As of 2010, the average home in Kingston was assessed nearly $5,000 in property taxes. Over the past 10 years, Kingston’s property taxes have increased by nearly 80%…and town taxes are still rising.

Worse yet, the average family in Kingston nets over $100,000 a year while the average job in Kingston pays about $35,000 annually. presents a new series entitled “Dreaming Big.”

In “Dreaming Big,” will be looking at projects that could positively impact Kingston and help our community maneuver through the troubled economic waters of our times.

Today, looks at projects (none of which are actually proposed) that could bring jobs to Kingston, and much-needed tax relief to Kingstonians in“Dreaming Big: 4 lofty ideas that could bring jobs to Kingston.”

The first project on our list is straight out of left field…

4. Bringing the “Boys of Summer” to Kingston

(Above) Mary O’Donnell’s property on Marion Drive. (Below) Exterior and interior shots of Campanelli Field in Brockton.

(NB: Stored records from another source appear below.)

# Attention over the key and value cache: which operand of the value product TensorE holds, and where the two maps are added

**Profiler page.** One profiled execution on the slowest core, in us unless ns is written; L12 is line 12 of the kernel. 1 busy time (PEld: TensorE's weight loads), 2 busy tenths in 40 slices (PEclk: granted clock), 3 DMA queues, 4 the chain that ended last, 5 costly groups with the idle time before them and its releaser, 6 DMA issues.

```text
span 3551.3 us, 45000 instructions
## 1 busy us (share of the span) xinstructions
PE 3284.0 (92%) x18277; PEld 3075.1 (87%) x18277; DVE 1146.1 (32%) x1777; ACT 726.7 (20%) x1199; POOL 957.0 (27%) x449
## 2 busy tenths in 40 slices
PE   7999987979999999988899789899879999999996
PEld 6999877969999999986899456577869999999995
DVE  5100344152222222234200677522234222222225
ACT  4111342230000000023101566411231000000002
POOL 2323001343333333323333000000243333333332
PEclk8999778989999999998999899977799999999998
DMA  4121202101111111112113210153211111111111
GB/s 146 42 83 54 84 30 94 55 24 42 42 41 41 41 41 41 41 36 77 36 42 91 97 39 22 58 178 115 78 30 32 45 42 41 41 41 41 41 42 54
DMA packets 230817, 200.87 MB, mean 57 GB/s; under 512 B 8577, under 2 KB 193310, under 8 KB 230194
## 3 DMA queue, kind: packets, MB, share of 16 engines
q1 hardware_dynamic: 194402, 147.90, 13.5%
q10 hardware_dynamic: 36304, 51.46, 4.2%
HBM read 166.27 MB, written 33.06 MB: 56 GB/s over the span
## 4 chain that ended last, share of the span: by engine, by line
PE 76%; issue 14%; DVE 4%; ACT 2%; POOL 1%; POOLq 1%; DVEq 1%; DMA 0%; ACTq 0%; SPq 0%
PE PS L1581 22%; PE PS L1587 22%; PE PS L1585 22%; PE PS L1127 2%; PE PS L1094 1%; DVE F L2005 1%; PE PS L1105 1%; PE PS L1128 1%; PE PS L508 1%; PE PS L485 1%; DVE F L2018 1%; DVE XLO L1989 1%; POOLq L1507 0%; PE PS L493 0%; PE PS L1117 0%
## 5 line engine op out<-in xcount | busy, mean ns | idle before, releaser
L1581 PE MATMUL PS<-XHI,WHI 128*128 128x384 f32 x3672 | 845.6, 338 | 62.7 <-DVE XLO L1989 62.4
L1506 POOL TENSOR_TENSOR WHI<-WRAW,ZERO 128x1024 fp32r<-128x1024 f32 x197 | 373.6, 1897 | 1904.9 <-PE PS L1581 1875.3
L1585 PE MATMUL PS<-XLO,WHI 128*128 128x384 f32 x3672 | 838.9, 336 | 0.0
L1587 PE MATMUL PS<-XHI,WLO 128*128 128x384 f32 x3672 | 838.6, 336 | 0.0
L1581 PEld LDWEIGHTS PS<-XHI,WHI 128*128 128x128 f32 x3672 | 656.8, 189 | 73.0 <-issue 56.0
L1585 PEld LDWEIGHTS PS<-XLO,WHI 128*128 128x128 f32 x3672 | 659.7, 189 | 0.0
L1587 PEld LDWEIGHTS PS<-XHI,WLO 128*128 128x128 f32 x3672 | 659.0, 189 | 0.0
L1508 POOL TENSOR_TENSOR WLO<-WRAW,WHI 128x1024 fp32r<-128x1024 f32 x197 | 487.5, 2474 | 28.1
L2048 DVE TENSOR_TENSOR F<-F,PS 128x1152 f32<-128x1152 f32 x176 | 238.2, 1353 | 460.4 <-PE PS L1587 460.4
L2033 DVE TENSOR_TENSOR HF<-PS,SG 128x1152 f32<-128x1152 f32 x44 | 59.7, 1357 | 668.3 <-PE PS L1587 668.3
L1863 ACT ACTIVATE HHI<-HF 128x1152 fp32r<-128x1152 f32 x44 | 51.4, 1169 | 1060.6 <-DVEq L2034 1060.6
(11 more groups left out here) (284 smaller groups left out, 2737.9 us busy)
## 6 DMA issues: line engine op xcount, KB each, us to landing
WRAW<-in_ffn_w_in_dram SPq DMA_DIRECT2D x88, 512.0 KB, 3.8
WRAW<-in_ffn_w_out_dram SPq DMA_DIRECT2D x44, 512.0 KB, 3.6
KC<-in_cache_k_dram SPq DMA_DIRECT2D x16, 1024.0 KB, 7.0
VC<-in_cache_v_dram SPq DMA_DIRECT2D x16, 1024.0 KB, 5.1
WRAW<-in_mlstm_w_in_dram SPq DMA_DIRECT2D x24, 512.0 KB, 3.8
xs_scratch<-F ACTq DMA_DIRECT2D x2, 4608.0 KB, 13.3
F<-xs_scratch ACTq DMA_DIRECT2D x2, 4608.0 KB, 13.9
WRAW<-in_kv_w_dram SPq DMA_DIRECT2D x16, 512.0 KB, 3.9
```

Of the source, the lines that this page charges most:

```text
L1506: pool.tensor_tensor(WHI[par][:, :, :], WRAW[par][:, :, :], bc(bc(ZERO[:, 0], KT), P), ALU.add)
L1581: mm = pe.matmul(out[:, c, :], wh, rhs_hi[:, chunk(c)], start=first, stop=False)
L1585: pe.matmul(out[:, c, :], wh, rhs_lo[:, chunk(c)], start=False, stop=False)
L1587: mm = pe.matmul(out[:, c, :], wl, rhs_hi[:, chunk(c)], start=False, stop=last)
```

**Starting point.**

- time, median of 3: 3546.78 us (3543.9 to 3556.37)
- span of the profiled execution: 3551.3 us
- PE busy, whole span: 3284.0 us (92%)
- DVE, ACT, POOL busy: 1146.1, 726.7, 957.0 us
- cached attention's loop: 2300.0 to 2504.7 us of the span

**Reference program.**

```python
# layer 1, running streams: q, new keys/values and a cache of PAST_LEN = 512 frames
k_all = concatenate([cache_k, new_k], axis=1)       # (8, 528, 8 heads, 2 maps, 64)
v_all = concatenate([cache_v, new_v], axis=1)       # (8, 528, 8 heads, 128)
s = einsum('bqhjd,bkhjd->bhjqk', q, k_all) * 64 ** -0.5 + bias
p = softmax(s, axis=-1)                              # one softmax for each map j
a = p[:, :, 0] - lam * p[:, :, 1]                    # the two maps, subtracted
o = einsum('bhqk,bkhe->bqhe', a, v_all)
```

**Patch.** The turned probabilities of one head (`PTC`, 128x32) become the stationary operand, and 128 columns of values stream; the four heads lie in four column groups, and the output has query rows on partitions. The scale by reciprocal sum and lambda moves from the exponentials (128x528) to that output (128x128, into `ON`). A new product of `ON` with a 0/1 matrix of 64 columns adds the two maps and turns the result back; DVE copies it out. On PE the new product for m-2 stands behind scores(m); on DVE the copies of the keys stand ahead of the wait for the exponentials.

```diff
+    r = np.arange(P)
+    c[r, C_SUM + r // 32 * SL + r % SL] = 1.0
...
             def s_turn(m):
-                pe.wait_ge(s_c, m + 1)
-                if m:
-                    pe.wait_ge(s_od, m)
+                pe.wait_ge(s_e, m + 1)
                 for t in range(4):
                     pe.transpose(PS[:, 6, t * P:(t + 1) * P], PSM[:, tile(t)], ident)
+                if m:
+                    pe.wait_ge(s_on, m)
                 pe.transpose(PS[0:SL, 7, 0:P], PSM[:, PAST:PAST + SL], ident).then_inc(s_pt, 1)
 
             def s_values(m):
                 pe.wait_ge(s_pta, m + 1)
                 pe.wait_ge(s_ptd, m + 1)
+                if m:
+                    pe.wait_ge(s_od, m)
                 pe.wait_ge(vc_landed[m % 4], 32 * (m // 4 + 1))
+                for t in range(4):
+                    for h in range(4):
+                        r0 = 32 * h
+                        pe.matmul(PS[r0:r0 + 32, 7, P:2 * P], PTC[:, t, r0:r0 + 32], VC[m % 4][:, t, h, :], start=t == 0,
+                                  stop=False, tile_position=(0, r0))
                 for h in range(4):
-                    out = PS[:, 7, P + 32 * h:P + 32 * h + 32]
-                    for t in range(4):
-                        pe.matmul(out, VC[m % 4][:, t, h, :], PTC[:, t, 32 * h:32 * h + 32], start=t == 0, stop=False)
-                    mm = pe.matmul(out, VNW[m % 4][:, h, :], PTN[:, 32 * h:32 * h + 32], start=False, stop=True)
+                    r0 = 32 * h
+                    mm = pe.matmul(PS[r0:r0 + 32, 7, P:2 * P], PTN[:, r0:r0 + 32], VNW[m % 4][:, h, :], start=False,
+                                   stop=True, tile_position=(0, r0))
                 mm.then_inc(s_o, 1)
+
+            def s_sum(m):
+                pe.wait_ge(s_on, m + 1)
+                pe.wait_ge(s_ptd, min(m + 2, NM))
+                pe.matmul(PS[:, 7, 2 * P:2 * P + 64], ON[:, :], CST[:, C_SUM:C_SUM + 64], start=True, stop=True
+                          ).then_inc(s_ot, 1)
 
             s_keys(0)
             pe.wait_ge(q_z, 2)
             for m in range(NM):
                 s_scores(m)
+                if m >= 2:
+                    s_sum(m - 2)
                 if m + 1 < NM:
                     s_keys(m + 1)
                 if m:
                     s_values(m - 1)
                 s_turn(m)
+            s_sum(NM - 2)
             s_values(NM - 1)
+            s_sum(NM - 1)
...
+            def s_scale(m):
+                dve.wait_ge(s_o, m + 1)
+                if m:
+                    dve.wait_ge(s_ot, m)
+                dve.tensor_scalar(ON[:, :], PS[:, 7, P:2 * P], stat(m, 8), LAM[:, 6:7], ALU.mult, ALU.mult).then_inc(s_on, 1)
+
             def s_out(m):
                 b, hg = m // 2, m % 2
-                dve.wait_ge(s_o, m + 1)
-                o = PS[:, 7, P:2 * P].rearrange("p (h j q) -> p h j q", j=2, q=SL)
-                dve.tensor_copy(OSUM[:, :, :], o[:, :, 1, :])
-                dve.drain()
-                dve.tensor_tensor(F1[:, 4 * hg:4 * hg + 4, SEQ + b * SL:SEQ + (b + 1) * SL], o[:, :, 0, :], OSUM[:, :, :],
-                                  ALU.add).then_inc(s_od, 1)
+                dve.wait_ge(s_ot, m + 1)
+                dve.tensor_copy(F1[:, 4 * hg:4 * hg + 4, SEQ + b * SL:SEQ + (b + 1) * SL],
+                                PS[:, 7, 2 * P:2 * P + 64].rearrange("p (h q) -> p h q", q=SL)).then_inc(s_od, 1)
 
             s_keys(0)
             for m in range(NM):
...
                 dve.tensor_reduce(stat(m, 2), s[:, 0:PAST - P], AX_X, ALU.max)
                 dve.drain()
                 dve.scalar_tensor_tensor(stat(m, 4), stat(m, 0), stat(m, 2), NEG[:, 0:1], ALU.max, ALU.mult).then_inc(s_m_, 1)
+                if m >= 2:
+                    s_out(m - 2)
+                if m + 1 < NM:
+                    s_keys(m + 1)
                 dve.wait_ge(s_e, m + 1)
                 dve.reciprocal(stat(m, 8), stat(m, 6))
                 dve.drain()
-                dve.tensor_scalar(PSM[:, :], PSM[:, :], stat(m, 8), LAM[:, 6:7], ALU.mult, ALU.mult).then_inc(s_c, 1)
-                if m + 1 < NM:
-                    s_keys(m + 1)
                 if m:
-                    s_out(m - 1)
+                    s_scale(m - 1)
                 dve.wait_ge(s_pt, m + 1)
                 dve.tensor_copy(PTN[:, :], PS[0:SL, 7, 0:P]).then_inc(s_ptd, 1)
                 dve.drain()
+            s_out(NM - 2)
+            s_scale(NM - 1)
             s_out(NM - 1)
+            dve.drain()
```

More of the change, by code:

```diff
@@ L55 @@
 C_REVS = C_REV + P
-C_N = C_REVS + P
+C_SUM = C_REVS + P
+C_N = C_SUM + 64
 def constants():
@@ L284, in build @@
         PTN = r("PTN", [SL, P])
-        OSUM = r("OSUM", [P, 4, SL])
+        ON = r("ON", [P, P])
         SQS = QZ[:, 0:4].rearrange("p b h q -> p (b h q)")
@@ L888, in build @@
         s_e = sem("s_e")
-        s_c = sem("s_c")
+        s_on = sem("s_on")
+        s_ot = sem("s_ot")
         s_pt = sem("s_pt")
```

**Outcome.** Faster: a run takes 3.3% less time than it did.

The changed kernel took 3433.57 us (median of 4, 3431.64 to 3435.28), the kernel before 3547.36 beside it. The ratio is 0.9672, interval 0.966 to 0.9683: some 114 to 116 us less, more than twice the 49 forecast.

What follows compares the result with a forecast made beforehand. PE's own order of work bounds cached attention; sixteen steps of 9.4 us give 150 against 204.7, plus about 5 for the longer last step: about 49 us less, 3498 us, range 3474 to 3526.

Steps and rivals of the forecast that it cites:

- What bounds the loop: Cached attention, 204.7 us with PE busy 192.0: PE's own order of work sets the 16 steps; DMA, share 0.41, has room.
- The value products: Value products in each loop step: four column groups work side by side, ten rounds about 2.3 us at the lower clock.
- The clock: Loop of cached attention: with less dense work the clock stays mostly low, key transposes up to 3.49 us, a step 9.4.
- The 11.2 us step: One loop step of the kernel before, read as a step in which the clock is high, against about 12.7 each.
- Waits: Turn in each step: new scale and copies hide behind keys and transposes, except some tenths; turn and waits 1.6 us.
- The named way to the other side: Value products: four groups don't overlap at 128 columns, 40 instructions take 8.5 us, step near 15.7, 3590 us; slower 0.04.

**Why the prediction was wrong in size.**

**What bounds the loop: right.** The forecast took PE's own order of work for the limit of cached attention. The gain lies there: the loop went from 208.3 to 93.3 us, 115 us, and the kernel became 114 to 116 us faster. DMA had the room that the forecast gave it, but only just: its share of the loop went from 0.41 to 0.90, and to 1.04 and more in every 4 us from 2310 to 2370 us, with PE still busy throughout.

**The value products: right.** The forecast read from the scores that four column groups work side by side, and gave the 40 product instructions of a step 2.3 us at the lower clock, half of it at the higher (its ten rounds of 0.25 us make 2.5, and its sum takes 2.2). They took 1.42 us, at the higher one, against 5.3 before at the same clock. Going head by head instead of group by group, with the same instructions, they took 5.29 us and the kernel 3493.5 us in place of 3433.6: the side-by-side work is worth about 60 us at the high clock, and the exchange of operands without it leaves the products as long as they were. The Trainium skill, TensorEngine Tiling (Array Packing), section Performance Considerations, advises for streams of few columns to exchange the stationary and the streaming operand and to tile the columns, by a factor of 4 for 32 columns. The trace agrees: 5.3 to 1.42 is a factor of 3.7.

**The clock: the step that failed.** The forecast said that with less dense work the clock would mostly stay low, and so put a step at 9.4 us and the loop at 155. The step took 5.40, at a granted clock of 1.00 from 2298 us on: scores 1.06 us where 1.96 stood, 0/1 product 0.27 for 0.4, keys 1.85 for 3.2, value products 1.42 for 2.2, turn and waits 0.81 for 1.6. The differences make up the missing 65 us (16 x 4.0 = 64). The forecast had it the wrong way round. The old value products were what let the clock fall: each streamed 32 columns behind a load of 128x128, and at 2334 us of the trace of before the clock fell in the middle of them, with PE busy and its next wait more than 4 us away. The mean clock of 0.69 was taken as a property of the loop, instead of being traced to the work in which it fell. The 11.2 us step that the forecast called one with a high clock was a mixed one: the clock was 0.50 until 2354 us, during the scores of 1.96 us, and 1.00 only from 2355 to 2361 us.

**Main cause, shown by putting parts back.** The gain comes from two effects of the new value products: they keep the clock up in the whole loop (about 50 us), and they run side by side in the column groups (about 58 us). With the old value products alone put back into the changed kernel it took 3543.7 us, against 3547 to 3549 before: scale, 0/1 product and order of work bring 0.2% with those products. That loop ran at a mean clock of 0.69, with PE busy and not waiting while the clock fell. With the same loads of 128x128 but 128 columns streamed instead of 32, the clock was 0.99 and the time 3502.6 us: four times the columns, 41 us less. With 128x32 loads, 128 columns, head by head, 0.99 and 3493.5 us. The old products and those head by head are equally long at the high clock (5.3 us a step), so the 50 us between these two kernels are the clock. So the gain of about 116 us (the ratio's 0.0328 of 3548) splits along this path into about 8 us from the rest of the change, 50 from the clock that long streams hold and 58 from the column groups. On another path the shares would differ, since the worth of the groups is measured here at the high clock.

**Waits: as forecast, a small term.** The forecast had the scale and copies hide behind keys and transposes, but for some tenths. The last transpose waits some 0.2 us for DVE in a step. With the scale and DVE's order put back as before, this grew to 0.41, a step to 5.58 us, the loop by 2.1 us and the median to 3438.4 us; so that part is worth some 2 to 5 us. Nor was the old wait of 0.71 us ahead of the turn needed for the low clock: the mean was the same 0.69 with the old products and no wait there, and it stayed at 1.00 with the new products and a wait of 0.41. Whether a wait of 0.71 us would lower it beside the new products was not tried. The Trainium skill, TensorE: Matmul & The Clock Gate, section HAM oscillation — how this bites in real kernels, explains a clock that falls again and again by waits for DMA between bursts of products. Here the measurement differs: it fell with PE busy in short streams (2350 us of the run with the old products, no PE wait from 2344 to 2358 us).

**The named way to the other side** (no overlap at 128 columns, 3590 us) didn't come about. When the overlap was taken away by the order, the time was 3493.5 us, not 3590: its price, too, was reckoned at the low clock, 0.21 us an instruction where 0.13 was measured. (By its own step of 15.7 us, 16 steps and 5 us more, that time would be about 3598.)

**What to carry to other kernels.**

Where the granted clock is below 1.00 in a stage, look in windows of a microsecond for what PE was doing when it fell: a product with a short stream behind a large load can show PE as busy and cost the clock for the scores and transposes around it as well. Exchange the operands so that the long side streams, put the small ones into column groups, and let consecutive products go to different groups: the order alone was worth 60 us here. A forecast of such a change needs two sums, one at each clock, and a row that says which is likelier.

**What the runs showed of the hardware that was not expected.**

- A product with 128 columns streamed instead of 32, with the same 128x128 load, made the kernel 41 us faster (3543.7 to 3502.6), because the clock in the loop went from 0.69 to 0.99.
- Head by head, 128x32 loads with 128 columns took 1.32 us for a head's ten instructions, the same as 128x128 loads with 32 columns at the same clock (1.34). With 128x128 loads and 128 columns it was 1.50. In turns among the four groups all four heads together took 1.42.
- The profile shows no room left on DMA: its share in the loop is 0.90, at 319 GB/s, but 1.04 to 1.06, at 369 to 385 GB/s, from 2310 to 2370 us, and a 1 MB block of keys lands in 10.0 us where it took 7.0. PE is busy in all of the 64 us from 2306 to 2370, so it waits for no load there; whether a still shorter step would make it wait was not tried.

Before the economy crashed in 2008, a dossier of high-rolling investors proposed bringing an independent baseball team to Plymouth. The proposed baseball team even had a name.

But, along with the economy, the idea of the Plymouth River Eels faded.

Enter Kingston.

Mary O’Donnell’s land on Marion Drive has been the subject of an endless stream of proposals ranging from landfills to affordable-housing developments. Despite her efforts, to this day O’Donnell’s land remains undeveloped (except for three wind turbines.)

As the economy rebounds, if the dream of a local baseball team is ever revisited….O’Donnell’s property may be seen as prime-time real estate for the boys of summer.

That’s right. A baseball stadium.

Less than a mile off of Route 3, and only a few hundred steps from Kingston’s commuter rail station, the O’Donnell property is uniquely accessible to those coming from the city and the suburbs.

Pictured below the O’Donnell property is Campanelli Field in Brockton. Campanelli Field has a capacity of 5,000 seats and has been a vibrant addition to the City of Champions. During the  summer, the stadium doubles as a venue for outdoor concerts.

If a similar stadium was built in Kingston it would create hundreds of jobs during the summertime and bring millions of dollars in revenue to the town through taxes.

A baseball stadium would give tourists an incentive to visit Kingston…and, leave their money behind.

The proposition of bringing a baseball stadium to Kingston is one that is, truly, swinging for the fences.

3. Revitalizing Downtown Kingston

(Above) Part of 1.8 acres for sale in Downtown Kingston along the railroad tracks. (Below) Village Landing, an outdoor shopping plaza, in Plymouth.

Simply put, Kingston’s downtown needs a shot of tequila.

The 1.8 acres of land for sale along Main Street, across the tracks from Solstice, could be a perfect opportunity for Downtown Kingston to rebound.

Only a few miles to the south, in Plymouth, the Village Landing along Water Street is a perfect example of a revitalized urban area. Village Landing’s inviting cobblestone streets have tempted tourists for years and given Plymouth’s waterfront a unique identity that is the envy of the South Shore.

An outdoor shopping plaza would provide new opportunities to Kingstonians looking to open small businesses and, the tax revenue would from such a plaza would more than pay for the small infrastructure improvements needed. Taverns, restaurants, gift shops and ice-cream parlors could bring visitors to Downtown Kingston from miles around.

All said and done, a Village Landing-like plaza might just be the kick Kingston’s downtown needs.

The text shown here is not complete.